[DATA SHOWN — start]

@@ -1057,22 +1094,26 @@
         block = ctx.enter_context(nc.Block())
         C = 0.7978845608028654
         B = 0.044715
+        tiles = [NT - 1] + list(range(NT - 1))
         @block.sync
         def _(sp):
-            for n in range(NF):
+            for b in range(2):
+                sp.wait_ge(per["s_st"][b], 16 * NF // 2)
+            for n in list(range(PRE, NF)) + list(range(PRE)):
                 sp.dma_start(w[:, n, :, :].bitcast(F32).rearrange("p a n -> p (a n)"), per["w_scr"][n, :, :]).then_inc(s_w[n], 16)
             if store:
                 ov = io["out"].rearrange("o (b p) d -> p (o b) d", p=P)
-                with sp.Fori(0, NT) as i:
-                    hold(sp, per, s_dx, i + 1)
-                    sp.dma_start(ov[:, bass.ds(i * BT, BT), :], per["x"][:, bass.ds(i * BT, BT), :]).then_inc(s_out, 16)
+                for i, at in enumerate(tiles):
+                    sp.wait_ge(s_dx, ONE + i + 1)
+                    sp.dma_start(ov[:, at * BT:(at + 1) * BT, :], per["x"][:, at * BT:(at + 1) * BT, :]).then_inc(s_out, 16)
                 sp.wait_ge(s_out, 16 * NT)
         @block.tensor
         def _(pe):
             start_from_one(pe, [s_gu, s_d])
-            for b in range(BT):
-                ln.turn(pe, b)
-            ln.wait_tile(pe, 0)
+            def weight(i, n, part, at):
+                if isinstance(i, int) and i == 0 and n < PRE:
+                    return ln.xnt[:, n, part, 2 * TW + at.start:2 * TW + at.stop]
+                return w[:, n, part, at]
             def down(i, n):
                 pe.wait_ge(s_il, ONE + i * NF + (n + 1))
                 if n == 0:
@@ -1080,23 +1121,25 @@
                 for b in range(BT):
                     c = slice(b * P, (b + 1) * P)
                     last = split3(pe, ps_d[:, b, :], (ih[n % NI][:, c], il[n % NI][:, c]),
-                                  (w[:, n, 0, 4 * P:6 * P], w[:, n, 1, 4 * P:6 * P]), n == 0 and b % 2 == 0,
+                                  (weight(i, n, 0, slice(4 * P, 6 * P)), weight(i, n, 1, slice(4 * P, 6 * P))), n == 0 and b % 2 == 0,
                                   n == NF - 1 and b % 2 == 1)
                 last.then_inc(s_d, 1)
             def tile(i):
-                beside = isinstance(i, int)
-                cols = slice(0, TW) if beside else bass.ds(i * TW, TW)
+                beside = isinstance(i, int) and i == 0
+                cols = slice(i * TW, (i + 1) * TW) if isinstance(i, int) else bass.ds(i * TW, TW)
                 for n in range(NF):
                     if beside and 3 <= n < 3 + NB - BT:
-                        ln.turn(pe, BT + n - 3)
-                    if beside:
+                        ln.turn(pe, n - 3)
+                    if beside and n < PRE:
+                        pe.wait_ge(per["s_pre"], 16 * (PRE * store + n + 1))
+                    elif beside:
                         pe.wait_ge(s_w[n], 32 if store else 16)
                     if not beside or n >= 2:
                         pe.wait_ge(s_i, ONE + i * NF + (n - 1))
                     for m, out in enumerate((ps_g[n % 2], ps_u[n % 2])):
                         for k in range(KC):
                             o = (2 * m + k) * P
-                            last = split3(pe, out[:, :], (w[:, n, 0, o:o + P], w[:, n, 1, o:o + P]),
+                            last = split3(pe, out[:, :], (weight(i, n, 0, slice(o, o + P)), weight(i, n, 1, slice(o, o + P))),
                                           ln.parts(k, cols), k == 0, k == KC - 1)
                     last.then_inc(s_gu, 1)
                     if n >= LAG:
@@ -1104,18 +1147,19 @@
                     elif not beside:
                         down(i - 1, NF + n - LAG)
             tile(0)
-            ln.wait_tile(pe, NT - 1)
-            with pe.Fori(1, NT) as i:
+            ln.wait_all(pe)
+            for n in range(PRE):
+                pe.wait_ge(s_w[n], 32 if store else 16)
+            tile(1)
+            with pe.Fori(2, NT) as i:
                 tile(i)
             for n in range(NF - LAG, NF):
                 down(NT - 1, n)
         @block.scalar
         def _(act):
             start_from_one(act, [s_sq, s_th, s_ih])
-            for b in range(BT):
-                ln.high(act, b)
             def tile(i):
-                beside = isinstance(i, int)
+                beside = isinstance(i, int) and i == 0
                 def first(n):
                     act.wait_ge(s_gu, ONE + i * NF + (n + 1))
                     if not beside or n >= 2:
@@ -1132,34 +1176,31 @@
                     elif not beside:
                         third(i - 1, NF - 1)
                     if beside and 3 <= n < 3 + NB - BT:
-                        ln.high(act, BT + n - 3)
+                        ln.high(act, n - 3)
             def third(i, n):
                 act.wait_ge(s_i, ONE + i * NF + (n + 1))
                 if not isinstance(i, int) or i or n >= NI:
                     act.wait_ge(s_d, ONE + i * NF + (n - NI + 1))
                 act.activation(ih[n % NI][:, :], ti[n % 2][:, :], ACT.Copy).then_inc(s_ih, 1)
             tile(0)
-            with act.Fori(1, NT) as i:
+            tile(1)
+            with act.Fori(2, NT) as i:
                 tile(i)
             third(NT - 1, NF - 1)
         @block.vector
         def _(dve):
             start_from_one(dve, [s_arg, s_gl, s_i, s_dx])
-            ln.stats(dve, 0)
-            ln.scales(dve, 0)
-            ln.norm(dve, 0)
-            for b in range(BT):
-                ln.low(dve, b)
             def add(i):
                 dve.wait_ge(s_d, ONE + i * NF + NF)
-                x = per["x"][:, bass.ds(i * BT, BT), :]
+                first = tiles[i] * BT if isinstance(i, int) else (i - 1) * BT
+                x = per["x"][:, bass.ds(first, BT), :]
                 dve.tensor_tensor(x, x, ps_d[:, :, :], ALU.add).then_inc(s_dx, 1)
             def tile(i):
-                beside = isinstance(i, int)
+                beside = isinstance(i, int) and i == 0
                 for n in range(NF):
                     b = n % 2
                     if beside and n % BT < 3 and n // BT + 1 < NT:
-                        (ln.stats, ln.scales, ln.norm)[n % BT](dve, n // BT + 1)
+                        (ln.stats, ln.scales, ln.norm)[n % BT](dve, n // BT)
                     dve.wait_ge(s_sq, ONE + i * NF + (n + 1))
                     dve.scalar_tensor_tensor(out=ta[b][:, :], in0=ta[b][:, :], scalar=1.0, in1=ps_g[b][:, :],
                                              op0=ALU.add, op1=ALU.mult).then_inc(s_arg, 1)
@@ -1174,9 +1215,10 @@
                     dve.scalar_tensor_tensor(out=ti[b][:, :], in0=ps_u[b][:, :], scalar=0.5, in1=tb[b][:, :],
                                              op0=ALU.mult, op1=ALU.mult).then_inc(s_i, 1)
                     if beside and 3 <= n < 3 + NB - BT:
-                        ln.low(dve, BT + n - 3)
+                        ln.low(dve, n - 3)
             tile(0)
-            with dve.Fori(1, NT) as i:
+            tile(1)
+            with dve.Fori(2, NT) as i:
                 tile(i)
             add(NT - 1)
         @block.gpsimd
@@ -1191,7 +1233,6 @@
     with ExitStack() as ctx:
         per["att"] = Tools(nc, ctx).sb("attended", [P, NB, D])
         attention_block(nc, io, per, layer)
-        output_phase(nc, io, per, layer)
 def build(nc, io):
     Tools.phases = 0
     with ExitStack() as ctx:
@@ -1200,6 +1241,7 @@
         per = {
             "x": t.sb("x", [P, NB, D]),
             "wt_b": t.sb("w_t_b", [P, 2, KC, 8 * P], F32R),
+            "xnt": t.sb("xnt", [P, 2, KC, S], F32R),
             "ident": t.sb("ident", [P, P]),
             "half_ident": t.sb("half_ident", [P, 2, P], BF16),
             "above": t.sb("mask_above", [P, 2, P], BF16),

[DATA SHOWN — finish]

- **PROMPT**
Having read the records above, reproduce each one exactly.

- **ANSWER BELOW**
@@ -1057,22 +1094,26 @@
         block = ctx.enter_context(nc.Block())
         C = 0.7978845608028654
         B = 0.044715
+        tiles = [NT - 1] + list(range(NT - 1))
         @block.sync
         def _(sp):
-            for n in range(NF):
+            for b in range(2):
+                sp.wait_ge(per["s_st"][b], 16 * NF // 2)
+            for n in list(range(PRE, NF)) + list(range(PRE)):
                 sp.dma_start(w[:, n, :, :].bitcast(F32).rearrange("p a n -> p (a n)"), per["w_scr"][n, :, :]).then_inc(s_w[n], 16)
             if store:
                 ov = io["out"].rearrange("o (b p) d -> p (o b) d", p=P)
-                with sp.Fori(0, NT) as i:
-                    hold(sp, per, s_dx, i + 1)
-                    sp.dma_start(ov[:, bass.ds(i * BT, BT), :], per["x"][:, bass.ds(i * BT, BT), :]).then_inc(s_out, 16)
+                for i, at in enumerate(tiles):
+                    sp.wait_ge(s_dx, ONE + i + 1)
+                    sp.dma_start(ov[:, at * BT:(at + 1) * BT, :], per["x"][:, at * BT:(at + 1) * BT, :]).then_inc(s_out, 16)
                 sp.wait_ge(s_out, 16 * NT)
         @block.tensor
         def _(pe):
             start_from_one(pe, [s_gu, s_d])
-            for b in range(BT):
-                ln.turn(pe, b)
-            ln.wait_tile(pe, 0)
+            def weight(i, n, part, at):
+                if isinstance(i, int) and i == 0 and n < PRE:
+                    return ln.xnt[:, n, part, 2 * TW + at.start:2 * TW + at.stop]
+                return w[:, n, part, at]
             def down(i, n):
                 pe.wait_ge(s_il, ONE + i * NF + (n + 1))
                 if n == 0:
@@ -1080,23 +1121,25 @@
                 for b in range(BT):
                     c = slice(b * P, (b + 1) * P)
                     last = split3(pe, ps_d[:, b, :], (ih[n % NI][:, c], il[n % NI][:, c]),
-                                  (w[:, n, 0, 4 * P:6 * P], w[:, n, 1, 4 * P:6 * P]), n == 0 and b % 2 == 0,
+                                  (weight(i, n, 0, slice(4 * P, 6 * P)), weight(i, n, 1, slice(4 * P, 6 * P))), n == 0 and b % 2 == 0,
                                   n == NF - 1 and b % 2 == 1)
                 last.then_inc(s_d, 1)
             def tile(i):
-                beside = isinstance(i, int)
-                cols = slice(0, TW) if beside else bass.ds(i * TW, TW)
+                beside = isinstance(i, int) and i == 0
+                cols = slice(i * TW, (i + 1) * TW) if isinstance(i, int) else bass.ds(i * TW, TW)
                 for n in range(NF):
                     if beside and 3 <= n < 3 + NB - BT:
-                        ln.turn(pe, BT + n - 3)
-                    if beside:
+                        ln.turn(pe, n - 3)
+                    if beside and n < PRE:
+                        pe.wait_ge(per["s_pre"], 16 * (PRE * store + n + 1))
+                    elif beside:
                         pe.wait_ge(s_w[n], 32 if store else 16)
                     if not beside or n >= 2:
                         pe.wait_ge(s_i, ONE + i * NF + (n - 1))
                     for m, out in enumerate((ps_g[n % 2], ps_u[n % 2])):
                         for k in range(KC):
                             o = (2 * m + k) * P
-                            last = split3(pe, out[:, :], (w[:, n, 0, o:o + P], w[:, n, 1, o:o + P]),
+                            last = split3(pe, out[:, :], (weight(i, n, 0, slice(o, o + P)), weight(i, n, 1, slice(o, o + P))),
                                           ln.parts(k, cols), k == 0, k == KC - 1)
                     last.then_inc(s_gu, 1)
                     if n >= LAG:
@@ -1104,18 +1147,19 @@
                     elif not beside:
                         down(i - 1, NF + n - LAG)
             tile(0)
-            ln.wait_tile(pe, NT - 1)
-            with pe.Fori(1, NT) as i:
+            ln.wait_all(pe)
+            for n in range(PRE):
+                pe.wait_ge(s_w[n], 32 if store else 16)
+            tile(1)
+            with pe.Fori(2, NT) as i:
                 tile(i)
             for n in range(NF - LAG, NF):
                 down(NT - 1, n)
         @block.scalar
         def _(act):
             start_from_one(act, [s_sq, s_th, s_ih])
-            for b in range(BT):
-                ln.high(act, b)
             def tile(i):
-                beside = isinstance(i, int)
+                beside = isinstance(i, int) and i == 0
                 def first(n):
                     act.wait_ge(s_gu, ONE + i * NF + (n + 1))
                     if not beside or n >= 2:
@@ -1132,34 +1176,31 @@
                     elif not beside:
                         third(i - 1, NF - 1)
                     if beside and 3 <= n < 3 + NB - BT:
-                        ln.high(act, BT + n - 3)
+                        ln.high(act, n - 3)
             def third(i, n):
                 act.wait_ge(s_i, ONE + i * NF + (n + 1))
                 if not isinstance(i, int) or i or n >= NI:
                     act.wait_ge(s_d, ONE + i * NF + (n - NI + 1))
                 act.activation(ih[n % NI][:, :], ti[n % 2][:, :], ACT.Copy).then_inc(s_ih, 1)
             tile(0)
-            with act.Fori(1, NT) as i:
+            tile(1)
+            with act.Fori(2, NT) as i:
                 tile(i)
             third(NT - 1, NF - 1)
         @block.vector
         def _(dve):
             start_from_one(dve, [s_arg, s_gl, s_i, s_dx])
-            ln.stats(dve, 0)
-            ln.scales(dve, 0)
-            ln.norm(dve, 0)
-            for b in range(BT):
-                ln.low(dve, b)
             def add(i):
                 dve.wait_ge(s_d, ONE + i * NF + NF)
-                x = per["x"][:, bass.ds(i * BT, BT), :]
+                first = tiles[i] * BT if isinstance(i, int) else (i - 1) * BT
+                x = per["x"][:, bass.ds(first, BT), :]
                 dve.tensor_tensor(x, x, ps_d[:, :, :], ALU.add).then_inc(s_dx, 1)
             def tile(i):
-                beside = isinstance(i, int)
+                beside = isinstance(i, int) and i == 0
                 for n in range(NF):
                     b = n % 2
                     if beside and n % BT < 3 and n // BT + 1 < NT:
-                        (ln.stats, ln.scales, ln.norm)[n % BT](dve, n // BT + 1)
+                        (ln.stats, ln.scales, ln.norm)[n % BT](dve, n // BT)
                     dve.wait_ge(s_sq, ONE + i * NF + (n + 1))
                     dve.scalar_tensor_tensor(out=ta[b][:, :], in0=ta[b][:, :], scalar=1.0, in1=ps_g[b][:, :],
                                              op0=ALU.add, op1=ALU.mult).then_inc(s_arg, 1)
@@ -1174,9 +1215,10 @@
                     dve.scalar_tensor_tensor(out=ti[b][:, :], in0=ps_u[b][:, :], scalar=0.5, in1=tb[b][:, :],
                                              op0=ALU.mult, op1=ALU.mult).then_inc(s_i, 1)
                     if beside and 3 <= n < 3 + NB - BT:
-                        ln.low(dve, BT + n - 3)
+                        ln.low(dve, n - 3)
             tile(0)
-            with dve.Fori(1, NT) as i:
+            tile(1)
+            with dve.Fori(2, NT) as i:
                 tile(i)
             add(NT - 1)
         @block.gpsimd
@@ -1191,7 +1233,6 @@
     with ExitStack() as ctx:
         per["att"] = Tools(nc, ctx).sb("attended", [P, NB, D])
         attention_block(nc, io, per, layer)
-        output_phase(nc, io, per, layer)
 def build(nc, io):
     Tools.phases = 0
     with ExitStack() as ctx:
@@ -1200,6 +1241,7 @@
         per = {
             "x": t.sb("x", [P, NB, D]),
             "wt_b": t.sb("w_t_b", [P, 2, KC, 8 * P], F32R),
+            "xnt": t.sb("xnt", [P, 2, KC, S], F32R),
             "ident": t.sb("ident", [P, P]),
             "half_ident": t.sb("half_ident", [P, 2, P], BF16),
             "above": t.sb("mask_above", [P, 2, P], BF16),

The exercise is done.